What you are asked to do
Nothing but the lines from the one containing "The reference program's" through the end of the data should be output, each reproduced exactly.

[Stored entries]
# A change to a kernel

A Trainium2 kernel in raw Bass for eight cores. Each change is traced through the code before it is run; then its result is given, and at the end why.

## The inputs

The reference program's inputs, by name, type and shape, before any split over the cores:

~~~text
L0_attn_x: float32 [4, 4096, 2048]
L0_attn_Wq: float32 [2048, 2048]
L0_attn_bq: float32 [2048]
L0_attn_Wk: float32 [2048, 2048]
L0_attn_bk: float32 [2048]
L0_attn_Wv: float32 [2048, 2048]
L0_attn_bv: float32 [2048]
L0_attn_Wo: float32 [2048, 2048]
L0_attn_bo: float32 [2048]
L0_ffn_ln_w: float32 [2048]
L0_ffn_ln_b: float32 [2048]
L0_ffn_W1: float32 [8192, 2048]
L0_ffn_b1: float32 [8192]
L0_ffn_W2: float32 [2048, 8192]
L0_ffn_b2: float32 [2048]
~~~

Finished exercise
The reference program's inputs, by name, type and shape, before any split over the cores:

~~~text
L0_attn_x: float32 [4, 4096, 2048]
L0_attn_Wq: float32 [2048, 2048]
L0_attn_bq: float32 [2048]
L0_attn_Wk: float32 [2048, 2048]
L0_attn_bk: float32 [2048]
L0_attn_Wv: float32 [2048, 2048]
L0_attn_bv: float32 [2048]
L0_attn_Wo: float32 [2048, 2048]
L0_attn_bo: float32 [2048]
L0_ffn_ln_w: float32 [2048]
L0_ffn_ln_b: float32 [2048]
L0_ffn_W1: float32 [8192, 2048]
L0_ffn_b1: float32 [8192]
L0_ffn_W2: float32 [2048, 8192]
L0_ffn_b2: float32 [2048]
~~~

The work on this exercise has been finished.